Top of SOURCE MATERIAL

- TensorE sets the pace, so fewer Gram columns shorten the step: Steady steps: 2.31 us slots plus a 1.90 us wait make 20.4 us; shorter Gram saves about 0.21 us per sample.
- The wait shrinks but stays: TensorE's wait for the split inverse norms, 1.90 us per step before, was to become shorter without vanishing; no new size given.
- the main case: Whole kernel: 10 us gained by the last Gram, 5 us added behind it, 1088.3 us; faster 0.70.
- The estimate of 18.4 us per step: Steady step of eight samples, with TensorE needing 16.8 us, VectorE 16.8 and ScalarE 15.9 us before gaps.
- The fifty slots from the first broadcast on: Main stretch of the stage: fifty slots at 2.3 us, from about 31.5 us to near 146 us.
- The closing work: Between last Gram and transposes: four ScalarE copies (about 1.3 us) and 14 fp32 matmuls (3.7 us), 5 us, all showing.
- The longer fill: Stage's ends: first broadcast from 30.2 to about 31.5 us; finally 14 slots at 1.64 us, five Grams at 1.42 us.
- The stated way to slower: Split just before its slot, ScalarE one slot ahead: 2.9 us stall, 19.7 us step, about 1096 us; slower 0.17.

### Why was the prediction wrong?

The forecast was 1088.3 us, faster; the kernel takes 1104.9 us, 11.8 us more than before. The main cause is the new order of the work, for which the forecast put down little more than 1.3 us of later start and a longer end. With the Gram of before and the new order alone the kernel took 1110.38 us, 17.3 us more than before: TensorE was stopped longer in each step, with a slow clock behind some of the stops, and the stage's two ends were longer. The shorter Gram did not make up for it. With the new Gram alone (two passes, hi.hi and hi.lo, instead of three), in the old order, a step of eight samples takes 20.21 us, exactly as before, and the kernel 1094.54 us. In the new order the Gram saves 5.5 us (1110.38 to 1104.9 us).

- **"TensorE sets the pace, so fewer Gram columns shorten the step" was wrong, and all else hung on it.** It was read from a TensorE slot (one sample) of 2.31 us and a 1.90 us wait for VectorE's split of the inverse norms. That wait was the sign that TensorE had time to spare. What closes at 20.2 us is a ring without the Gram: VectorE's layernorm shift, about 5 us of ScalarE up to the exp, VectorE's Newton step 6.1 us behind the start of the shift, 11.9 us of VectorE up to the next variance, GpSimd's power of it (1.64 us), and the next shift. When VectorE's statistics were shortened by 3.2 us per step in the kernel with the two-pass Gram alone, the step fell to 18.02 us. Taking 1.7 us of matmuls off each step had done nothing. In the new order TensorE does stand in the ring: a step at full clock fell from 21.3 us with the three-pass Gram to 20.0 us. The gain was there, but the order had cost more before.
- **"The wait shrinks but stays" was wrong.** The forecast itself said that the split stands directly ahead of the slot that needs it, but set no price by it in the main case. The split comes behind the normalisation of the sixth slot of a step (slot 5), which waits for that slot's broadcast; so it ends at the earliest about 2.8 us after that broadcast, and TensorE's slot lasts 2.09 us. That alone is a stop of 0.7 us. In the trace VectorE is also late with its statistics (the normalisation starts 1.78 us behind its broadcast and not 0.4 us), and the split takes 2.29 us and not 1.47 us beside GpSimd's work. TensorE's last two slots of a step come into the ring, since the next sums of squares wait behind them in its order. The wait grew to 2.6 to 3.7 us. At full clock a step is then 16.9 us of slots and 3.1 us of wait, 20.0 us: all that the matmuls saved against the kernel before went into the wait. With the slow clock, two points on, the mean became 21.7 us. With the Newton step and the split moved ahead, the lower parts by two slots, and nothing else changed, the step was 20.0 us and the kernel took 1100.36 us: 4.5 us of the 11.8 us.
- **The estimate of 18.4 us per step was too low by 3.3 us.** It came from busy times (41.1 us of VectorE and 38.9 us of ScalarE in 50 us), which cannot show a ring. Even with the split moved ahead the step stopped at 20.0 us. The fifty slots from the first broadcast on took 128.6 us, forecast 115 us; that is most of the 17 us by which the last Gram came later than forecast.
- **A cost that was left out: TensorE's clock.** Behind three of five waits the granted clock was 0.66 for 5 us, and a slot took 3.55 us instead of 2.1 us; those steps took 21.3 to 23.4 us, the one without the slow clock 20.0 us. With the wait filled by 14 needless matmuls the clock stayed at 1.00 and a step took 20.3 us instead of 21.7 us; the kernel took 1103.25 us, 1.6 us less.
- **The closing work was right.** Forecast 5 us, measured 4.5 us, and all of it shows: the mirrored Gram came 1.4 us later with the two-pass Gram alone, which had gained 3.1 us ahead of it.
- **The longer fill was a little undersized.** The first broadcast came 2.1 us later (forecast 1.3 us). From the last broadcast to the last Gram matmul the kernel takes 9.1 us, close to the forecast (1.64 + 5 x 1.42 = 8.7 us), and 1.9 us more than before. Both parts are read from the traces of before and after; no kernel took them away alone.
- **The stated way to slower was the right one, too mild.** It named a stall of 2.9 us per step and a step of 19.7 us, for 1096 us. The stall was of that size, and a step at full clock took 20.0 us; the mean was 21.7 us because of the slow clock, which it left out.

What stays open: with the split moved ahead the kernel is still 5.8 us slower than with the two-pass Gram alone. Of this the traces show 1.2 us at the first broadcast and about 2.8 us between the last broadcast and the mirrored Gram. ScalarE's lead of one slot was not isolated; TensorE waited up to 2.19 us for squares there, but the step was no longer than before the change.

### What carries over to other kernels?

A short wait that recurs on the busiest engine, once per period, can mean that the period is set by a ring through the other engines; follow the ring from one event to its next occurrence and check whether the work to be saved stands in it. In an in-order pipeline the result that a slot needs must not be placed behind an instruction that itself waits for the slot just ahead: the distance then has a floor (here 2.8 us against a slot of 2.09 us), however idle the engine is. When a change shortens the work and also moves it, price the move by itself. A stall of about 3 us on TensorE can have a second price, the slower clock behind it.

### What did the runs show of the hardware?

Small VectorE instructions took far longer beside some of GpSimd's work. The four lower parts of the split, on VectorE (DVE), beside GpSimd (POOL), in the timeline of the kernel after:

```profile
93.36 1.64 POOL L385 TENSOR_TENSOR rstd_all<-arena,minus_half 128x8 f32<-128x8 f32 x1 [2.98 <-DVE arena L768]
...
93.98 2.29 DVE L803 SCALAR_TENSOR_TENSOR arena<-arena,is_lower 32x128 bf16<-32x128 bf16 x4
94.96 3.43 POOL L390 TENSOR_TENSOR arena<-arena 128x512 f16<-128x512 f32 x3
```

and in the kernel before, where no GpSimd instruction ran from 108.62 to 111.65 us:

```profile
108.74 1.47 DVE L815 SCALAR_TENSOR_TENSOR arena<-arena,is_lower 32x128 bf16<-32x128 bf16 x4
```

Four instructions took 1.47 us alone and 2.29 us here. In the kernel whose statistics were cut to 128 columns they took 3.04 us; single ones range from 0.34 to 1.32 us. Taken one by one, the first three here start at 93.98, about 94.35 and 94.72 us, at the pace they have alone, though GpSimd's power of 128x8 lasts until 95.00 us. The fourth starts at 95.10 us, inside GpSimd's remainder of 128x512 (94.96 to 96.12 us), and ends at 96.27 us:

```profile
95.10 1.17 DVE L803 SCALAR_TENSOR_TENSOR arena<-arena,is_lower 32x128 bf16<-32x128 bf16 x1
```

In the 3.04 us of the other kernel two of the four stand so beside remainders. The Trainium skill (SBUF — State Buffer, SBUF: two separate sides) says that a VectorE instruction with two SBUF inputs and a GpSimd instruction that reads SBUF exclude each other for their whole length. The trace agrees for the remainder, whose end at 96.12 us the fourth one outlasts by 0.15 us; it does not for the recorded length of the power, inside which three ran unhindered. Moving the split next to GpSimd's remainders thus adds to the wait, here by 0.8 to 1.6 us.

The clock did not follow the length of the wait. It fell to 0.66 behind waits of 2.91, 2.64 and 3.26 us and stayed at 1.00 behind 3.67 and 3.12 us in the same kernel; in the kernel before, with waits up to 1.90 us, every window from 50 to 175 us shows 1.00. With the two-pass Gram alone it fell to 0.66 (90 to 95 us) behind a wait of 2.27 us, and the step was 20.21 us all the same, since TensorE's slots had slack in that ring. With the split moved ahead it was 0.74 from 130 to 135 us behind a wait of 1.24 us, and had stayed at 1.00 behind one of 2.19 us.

Bottom of SOURCE MATERIAL

▶ **GOAL OF THE EXERCISE**
Print, unaltered, every line from the beginning of the material down to the line with "### Why was the prediction wrong?".

▶ **OUTPUT**
- TensorE sets the pace, so fewer Gram columns shorten the step: Steady steps: 2.31 us slots plus a 1.90 us wait make 20.4 us; shorter Gram saves about 0.21 us per sample.
- The wait shrinks but stays: TensorE's wait for the split inverse norms, 1.90 us per step before, was to become shorter without vanishing; no new size given.
- the main case: Whole kernel: 10 us gained by the last Gram, 5 us added behind it, 1088.3 us; faster 0.70.
- The estimate of 18.4 us per step: Steady step of eight samples, with TensorE needing 16.8 us, VectorE 16.8 and ScalarE 15.9 us before gaps.
- The fifty slots from the first broadcast on: Main stretch of the stage: fifty slots at 2.3 us, from about 31.5 us to near 146 us.
- The closing work: Between last Gram and transposes: four ScalarE copies (about 1.3 us) and 14 fp32 matmuls (3.7 us), 5 us, all showing.
- The longer fill: Stage's ends: first broadcast from 30.2 to about 31.5 us; finally 14 slots at 1.64 us, five Grams at 1.42 us.
- The stated way to slower: Split just before its slot, ScalarE one slot ahead: 2.9 us stall, 19.7 us step, about 1096 us; slower 0.17.

### Why was the prediction wrong?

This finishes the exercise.